Abstract: This blog shows how the loop interchange optimisation technique in HLS can improve the design performance. If you would like to learn how to code a hardware in HLS please refer here.

Loop interchange is one of the traditional optimisation techniques used by advanced compilers to improve locality reference in accessing memory elements. It can improve the cache performance in software programs running on a CPU.

Loop-interchange can also improve the pipelined-loop initiation interval (II) in HLS. For this purpose, let’s consider the following example.

#define N 128
#define M 128
void loop_interchange_example(float A[N][M], float c) {
  for (int i = 0; i < N; i++) {
    for (int j = 0; j < M-1; j++) {
#pragma HLS pipeline
      A[i][j+1] = A[i][j] + c;
    }
  }
}

The following figures show the Viviado-HLS synthesis report.

As can be seen, the II of the pipelined nested loops is 7 and the total function latency is 113794 clock cycles.

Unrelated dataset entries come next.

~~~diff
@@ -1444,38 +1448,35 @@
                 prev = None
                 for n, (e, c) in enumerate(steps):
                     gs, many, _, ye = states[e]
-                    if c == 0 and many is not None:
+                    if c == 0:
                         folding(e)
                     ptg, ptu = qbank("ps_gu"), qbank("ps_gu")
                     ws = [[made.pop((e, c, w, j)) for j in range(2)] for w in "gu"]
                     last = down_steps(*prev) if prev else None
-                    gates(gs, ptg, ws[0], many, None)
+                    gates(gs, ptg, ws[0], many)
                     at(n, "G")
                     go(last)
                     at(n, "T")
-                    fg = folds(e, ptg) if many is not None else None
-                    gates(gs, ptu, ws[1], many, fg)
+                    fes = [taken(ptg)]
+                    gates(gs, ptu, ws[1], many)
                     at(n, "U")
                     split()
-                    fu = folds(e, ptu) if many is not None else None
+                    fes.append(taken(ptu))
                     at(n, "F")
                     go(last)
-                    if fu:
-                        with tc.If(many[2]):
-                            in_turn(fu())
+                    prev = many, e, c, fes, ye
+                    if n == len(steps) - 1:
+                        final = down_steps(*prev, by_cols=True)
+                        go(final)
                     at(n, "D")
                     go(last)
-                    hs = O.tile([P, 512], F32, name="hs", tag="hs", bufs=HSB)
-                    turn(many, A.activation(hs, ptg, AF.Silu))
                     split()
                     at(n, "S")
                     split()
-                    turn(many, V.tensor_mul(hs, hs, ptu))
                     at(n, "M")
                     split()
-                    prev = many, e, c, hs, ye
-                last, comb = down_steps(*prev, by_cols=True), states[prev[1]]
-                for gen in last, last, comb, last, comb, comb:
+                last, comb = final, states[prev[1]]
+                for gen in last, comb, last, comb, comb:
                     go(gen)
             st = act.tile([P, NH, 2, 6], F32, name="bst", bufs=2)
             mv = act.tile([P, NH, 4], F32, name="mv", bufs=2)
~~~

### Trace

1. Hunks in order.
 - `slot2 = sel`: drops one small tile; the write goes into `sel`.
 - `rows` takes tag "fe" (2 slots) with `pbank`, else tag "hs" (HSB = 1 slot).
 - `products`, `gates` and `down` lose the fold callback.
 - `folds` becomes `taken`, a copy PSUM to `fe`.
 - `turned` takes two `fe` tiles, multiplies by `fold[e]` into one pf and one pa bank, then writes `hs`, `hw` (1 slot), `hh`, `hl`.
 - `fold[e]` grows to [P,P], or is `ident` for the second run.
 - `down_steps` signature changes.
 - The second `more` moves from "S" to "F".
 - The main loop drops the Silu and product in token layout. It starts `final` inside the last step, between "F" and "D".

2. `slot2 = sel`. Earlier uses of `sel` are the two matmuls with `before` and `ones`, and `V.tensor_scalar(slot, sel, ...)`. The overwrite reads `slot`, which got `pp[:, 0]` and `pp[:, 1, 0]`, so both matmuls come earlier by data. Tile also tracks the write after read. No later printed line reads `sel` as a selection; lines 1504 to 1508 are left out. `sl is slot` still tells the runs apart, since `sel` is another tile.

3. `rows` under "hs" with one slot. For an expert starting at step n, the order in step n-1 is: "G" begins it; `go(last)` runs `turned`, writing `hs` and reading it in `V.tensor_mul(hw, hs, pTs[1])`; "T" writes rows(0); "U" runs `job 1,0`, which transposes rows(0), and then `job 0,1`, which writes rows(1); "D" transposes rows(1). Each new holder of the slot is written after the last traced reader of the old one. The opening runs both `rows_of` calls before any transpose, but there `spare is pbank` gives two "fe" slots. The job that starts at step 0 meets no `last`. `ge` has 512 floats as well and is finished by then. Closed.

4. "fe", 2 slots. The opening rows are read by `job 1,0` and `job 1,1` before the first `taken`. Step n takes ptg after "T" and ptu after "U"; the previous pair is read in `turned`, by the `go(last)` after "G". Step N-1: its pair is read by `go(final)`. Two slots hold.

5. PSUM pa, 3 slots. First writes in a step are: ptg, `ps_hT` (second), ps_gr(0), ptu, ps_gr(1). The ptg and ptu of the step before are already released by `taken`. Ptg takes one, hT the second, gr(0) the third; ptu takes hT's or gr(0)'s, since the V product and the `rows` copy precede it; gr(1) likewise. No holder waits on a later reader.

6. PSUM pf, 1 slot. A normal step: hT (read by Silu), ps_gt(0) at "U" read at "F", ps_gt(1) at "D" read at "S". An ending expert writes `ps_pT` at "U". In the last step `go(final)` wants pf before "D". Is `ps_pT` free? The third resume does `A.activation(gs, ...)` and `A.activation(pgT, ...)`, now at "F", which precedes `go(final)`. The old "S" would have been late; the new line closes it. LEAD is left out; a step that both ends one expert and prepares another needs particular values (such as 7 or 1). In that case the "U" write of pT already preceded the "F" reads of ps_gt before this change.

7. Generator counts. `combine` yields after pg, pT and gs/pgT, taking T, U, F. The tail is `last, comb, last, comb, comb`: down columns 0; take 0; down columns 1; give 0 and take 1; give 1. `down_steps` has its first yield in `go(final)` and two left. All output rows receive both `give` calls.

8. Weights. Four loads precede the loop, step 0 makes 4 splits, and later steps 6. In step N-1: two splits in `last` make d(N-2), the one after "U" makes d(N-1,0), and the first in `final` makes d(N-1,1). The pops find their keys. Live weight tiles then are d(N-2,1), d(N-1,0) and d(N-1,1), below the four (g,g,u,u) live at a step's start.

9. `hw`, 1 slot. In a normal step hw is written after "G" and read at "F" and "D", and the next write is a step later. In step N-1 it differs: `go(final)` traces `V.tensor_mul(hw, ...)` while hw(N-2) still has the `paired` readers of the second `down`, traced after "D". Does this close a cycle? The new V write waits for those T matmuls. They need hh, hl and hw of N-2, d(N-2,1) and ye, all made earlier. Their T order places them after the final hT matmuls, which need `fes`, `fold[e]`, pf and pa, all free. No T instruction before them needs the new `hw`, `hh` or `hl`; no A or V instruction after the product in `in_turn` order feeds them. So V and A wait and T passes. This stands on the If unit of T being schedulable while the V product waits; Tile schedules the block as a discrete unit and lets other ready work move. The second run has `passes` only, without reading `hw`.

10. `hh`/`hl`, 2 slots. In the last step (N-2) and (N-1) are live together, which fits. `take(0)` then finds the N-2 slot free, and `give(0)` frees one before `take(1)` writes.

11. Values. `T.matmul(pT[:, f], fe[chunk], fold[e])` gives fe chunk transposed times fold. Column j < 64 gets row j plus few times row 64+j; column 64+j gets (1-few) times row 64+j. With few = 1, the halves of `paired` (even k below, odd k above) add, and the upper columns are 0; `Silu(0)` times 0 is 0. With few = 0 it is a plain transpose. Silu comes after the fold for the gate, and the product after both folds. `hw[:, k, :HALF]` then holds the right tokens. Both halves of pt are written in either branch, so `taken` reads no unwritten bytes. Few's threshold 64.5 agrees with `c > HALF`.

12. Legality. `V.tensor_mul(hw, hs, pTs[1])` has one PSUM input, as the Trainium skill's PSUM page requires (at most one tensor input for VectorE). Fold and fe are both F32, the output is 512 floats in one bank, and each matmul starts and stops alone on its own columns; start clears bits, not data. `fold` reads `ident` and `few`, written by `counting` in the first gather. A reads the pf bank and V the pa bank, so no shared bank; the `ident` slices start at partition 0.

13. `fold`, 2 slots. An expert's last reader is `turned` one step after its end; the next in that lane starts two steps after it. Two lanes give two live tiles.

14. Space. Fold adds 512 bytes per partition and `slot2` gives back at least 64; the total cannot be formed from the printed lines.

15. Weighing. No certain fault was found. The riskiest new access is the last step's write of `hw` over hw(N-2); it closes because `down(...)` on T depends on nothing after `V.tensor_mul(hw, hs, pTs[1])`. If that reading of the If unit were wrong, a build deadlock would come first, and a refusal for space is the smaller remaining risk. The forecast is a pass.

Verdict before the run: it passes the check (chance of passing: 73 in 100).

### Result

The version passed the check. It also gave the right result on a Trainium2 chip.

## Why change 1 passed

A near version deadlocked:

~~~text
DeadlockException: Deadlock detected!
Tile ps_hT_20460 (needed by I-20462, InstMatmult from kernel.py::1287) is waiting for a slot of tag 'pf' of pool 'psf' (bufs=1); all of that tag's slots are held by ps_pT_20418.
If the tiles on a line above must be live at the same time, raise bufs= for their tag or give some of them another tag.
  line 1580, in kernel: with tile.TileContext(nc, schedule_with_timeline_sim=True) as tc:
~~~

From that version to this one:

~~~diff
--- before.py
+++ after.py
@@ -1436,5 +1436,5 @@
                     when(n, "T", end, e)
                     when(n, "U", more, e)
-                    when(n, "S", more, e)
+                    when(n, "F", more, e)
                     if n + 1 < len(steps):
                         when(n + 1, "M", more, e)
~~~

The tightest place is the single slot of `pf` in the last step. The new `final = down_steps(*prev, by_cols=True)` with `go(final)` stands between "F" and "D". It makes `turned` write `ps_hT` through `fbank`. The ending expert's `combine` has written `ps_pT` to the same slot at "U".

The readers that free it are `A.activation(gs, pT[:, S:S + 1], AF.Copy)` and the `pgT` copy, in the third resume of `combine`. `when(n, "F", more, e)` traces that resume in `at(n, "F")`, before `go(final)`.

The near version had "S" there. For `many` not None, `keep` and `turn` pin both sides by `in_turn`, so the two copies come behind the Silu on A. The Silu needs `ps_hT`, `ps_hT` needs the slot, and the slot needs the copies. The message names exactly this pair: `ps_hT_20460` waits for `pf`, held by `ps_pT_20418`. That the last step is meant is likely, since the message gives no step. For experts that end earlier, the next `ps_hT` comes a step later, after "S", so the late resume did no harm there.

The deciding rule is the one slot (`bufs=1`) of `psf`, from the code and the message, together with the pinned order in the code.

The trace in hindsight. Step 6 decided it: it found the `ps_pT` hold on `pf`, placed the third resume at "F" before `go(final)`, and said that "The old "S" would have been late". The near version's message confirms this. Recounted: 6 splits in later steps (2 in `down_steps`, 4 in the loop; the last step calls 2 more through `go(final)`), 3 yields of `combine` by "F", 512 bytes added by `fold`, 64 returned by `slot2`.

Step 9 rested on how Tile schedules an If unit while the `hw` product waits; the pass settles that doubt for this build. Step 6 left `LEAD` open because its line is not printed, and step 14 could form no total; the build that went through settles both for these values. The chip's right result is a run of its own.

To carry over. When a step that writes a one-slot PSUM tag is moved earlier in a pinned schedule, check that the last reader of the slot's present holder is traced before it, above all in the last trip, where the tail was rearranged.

Now let’s change the loops order as shown in the following code.

#define N 128
#define M 128
void loop_interchange_example(float A[N_MAX][M_MAX], float c) {
  for (int j = 0; j < M-1; j++) {
    for (int i = 0; i < N; i++) {
#pragma HLS pipeline
      A[i][j+1] = A[i][j] + c;
    }
  }
}

The following figures show the Viviado-HLS synthesis report for this code.

As can be seen, the II of the pipelined nested loops is 1 and the total function latency is 16263 clock cycles.

This shows that the second code is 113794/16263 = 7 times faster.